You can use the C0 control codes for a self-describing binary stream of
messages as well, using the following rules:
ebnf
STARTHEADER = SOH;
STARTMESSAGE = STX;
ENDMESSAGE = ETX;
STARTRECORD = RS;
STARTUNIT = US;
ESCAPE = ESC;
ENDSTREAM = EOT;
If you have a stream of mostly string messages, these rules can help serialize
into a compact stream with as little escaping as possible.
Disadvantages
- The concessions needed to make the format unambiguous can make it somewhat
unwieldy to read and write by hand.

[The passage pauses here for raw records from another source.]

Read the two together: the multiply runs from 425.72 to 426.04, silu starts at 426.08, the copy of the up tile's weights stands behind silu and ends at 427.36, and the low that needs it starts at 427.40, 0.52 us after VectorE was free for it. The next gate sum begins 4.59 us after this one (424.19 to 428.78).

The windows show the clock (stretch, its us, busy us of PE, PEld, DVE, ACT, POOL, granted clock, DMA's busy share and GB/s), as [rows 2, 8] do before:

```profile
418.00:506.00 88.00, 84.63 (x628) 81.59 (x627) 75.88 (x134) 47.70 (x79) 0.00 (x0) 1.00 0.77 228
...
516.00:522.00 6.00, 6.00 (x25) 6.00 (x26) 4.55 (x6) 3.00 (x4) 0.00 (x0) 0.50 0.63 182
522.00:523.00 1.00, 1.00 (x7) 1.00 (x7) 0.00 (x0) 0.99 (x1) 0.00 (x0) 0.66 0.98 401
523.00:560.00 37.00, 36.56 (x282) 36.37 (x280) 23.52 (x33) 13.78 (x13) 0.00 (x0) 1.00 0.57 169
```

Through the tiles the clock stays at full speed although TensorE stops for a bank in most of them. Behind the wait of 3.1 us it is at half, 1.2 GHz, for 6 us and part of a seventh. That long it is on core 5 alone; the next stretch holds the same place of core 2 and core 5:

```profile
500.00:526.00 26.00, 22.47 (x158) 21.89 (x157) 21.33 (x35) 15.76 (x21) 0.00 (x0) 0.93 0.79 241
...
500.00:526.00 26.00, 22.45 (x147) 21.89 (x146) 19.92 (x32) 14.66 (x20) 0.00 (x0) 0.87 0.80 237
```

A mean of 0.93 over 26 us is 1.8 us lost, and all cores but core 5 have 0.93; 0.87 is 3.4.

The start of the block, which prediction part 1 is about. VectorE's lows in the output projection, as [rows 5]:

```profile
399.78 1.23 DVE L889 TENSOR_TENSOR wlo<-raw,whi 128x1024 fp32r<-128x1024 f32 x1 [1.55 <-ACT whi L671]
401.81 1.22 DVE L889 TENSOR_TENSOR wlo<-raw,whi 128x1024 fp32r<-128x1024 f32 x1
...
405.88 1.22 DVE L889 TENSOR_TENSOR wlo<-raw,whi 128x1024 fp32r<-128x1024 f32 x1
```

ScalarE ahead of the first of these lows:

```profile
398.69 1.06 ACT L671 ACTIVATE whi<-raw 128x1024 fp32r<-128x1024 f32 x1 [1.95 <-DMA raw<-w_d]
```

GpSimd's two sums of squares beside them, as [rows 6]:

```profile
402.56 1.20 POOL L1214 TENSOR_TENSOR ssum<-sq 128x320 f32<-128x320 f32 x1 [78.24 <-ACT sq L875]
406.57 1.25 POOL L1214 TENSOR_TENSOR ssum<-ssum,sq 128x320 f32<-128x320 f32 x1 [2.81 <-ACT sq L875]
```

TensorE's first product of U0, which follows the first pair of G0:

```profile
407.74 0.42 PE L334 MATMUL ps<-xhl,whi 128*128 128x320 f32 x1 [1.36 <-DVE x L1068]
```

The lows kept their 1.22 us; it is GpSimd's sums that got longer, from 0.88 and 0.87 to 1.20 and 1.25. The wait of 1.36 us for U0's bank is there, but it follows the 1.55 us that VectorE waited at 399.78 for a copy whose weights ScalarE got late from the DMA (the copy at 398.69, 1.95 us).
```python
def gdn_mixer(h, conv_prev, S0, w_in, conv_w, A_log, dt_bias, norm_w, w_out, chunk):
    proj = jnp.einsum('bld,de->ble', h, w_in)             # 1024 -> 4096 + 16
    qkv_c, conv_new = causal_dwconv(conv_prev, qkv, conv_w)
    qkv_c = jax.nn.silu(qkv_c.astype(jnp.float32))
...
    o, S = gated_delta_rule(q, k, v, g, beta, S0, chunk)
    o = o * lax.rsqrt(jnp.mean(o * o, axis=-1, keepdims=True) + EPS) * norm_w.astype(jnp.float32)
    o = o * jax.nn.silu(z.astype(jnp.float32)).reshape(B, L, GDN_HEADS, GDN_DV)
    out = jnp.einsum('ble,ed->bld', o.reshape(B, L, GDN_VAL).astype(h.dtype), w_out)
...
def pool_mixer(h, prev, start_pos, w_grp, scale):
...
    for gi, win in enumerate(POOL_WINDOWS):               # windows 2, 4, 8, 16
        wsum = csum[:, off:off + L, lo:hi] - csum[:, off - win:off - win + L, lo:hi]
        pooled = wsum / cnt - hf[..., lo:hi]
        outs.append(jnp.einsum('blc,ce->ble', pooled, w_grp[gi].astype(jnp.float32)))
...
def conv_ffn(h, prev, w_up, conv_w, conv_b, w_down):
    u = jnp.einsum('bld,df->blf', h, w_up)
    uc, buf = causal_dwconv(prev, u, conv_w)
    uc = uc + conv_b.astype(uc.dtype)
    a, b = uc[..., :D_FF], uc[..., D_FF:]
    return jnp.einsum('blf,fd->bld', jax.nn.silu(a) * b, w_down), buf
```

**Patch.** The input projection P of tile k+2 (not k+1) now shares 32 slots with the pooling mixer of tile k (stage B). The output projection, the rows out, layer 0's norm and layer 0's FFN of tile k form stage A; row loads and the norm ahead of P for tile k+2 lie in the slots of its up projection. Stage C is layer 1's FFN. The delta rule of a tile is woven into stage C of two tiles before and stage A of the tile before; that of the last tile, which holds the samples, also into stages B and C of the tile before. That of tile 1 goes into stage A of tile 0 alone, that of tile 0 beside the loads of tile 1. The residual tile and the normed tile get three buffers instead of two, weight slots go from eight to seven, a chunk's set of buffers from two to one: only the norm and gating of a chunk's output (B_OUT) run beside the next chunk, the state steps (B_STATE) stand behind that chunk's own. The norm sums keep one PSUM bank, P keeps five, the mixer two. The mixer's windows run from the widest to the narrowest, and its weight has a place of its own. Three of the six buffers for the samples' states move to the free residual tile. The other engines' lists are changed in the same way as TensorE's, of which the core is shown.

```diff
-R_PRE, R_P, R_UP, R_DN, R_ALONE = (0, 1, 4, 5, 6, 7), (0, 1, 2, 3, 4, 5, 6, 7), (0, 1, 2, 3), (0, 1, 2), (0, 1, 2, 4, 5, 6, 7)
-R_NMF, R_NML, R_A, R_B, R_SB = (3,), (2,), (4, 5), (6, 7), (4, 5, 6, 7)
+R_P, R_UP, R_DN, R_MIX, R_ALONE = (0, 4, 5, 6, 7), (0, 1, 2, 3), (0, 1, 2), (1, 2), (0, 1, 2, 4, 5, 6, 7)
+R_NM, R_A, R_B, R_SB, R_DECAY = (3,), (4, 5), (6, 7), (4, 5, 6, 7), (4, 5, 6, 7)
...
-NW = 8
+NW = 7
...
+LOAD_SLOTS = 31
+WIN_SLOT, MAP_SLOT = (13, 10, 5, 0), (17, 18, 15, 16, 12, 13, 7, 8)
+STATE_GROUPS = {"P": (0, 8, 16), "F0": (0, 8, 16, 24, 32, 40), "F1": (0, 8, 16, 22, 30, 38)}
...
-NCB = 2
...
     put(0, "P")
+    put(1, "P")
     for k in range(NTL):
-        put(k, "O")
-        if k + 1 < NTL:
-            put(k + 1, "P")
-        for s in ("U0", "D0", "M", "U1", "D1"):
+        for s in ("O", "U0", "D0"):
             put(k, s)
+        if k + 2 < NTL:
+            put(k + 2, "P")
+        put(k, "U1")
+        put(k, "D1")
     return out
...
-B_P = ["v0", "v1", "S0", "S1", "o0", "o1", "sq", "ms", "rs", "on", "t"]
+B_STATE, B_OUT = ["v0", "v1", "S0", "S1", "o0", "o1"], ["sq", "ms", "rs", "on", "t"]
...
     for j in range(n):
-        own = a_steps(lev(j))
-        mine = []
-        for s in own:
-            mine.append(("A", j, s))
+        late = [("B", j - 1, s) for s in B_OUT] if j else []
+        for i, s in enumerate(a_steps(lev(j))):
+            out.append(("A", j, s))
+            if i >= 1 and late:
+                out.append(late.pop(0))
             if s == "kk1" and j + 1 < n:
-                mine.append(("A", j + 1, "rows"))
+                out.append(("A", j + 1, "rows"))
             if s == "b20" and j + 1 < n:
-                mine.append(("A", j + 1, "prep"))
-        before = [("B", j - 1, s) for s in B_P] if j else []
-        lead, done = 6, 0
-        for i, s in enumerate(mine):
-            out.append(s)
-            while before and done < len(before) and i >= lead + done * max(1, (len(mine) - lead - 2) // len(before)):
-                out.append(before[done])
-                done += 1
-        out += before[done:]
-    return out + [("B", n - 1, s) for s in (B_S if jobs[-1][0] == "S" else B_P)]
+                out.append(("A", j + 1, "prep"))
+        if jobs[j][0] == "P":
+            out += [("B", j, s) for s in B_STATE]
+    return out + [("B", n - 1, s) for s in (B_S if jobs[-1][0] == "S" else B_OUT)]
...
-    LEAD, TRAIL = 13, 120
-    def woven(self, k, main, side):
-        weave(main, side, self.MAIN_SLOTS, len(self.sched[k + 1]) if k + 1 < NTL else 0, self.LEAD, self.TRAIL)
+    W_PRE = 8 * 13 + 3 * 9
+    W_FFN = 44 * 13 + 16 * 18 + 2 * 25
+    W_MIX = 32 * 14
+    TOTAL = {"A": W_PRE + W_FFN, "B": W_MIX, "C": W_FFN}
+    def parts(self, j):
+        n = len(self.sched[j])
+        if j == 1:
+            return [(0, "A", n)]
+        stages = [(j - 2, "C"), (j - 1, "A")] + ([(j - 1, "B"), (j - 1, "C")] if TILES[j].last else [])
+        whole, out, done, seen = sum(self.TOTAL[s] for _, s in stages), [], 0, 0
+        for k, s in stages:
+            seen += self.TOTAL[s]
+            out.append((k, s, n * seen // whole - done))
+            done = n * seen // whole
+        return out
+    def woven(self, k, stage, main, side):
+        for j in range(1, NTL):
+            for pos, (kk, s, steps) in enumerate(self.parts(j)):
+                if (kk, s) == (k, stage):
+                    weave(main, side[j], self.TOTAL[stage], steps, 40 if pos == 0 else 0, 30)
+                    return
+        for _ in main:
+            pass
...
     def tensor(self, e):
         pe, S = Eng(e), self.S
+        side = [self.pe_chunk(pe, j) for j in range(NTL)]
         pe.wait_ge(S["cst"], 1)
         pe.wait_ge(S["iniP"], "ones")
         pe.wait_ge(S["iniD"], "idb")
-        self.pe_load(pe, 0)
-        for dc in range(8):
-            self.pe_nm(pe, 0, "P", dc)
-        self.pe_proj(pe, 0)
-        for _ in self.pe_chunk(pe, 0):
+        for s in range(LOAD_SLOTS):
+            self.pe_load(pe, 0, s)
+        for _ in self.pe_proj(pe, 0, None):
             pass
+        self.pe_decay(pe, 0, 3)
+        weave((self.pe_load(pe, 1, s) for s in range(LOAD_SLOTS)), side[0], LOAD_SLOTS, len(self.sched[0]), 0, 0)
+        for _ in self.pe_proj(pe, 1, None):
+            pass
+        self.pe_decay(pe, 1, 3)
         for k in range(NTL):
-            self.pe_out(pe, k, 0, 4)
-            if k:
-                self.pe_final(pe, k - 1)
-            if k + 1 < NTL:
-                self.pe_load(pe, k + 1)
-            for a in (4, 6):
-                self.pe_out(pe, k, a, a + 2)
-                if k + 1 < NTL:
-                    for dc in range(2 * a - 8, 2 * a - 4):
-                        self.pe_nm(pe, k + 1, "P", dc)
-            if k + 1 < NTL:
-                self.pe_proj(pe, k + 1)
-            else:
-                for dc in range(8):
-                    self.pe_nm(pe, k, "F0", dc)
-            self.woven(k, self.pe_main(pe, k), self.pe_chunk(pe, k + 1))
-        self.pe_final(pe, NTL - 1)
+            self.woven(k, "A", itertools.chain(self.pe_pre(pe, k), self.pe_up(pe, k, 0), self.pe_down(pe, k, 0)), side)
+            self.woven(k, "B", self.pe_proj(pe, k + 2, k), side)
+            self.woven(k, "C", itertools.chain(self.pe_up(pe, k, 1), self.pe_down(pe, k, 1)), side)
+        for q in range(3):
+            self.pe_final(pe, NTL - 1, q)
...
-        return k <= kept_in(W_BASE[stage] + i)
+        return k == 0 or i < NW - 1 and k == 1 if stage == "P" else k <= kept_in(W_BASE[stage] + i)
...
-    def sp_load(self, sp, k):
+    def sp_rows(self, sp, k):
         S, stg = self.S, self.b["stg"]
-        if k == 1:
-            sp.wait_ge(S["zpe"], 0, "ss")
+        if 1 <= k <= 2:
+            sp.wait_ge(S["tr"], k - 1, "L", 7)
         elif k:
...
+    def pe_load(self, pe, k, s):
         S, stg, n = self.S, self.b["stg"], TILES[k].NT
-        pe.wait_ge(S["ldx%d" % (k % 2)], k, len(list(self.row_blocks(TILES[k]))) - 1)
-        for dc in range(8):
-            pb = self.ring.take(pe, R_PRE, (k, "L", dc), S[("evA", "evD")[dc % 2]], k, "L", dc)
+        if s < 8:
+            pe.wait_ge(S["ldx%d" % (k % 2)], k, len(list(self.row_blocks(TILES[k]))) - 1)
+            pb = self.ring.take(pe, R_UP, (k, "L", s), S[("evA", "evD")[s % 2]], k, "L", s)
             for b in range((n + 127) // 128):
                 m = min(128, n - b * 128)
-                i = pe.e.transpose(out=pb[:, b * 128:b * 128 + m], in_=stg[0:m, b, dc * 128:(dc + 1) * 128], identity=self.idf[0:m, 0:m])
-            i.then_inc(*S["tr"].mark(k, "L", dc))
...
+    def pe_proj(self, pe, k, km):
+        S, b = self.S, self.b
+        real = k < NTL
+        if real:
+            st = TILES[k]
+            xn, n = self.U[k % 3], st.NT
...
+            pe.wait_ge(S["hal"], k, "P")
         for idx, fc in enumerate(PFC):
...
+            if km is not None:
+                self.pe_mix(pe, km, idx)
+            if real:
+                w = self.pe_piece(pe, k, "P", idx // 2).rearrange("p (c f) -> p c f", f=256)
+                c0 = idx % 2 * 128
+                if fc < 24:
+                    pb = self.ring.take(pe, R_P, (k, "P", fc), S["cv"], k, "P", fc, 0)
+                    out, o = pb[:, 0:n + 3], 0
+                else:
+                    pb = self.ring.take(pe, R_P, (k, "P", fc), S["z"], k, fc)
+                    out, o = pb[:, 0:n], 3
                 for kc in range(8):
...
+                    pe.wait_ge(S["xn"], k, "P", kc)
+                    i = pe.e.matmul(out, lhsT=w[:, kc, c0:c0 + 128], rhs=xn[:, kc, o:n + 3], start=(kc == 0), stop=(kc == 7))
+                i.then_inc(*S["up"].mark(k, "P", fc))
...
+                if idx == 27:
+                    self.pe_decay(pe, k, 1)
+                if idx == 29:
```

Manual modification is possible, but this
format is intended primarily to be a machine-generated and machine-parsed
format.
- Because strings are not length-prefixed, parsing strings has to be done
character-by-character, and escape sequences can interfere with no-copy
reading. This is a disadvantage compared to other binary formats, not CSV or
other text-oriented formates.
- Because this is byte-oriented, it can be unwieldy at best to use this with
any multibyte encodings (all values are treated as arbitrary binary data and
all delimiters are required to be single bytes, so it's quite likely that
using other encodings will yield messages that don't conform to that encoding;
round trips should still work regardless). Even UTF-8 can have its codepoints
decimated by escape values. A later version might relax the byte-oriented
nature of this and allow arbitrary encodings.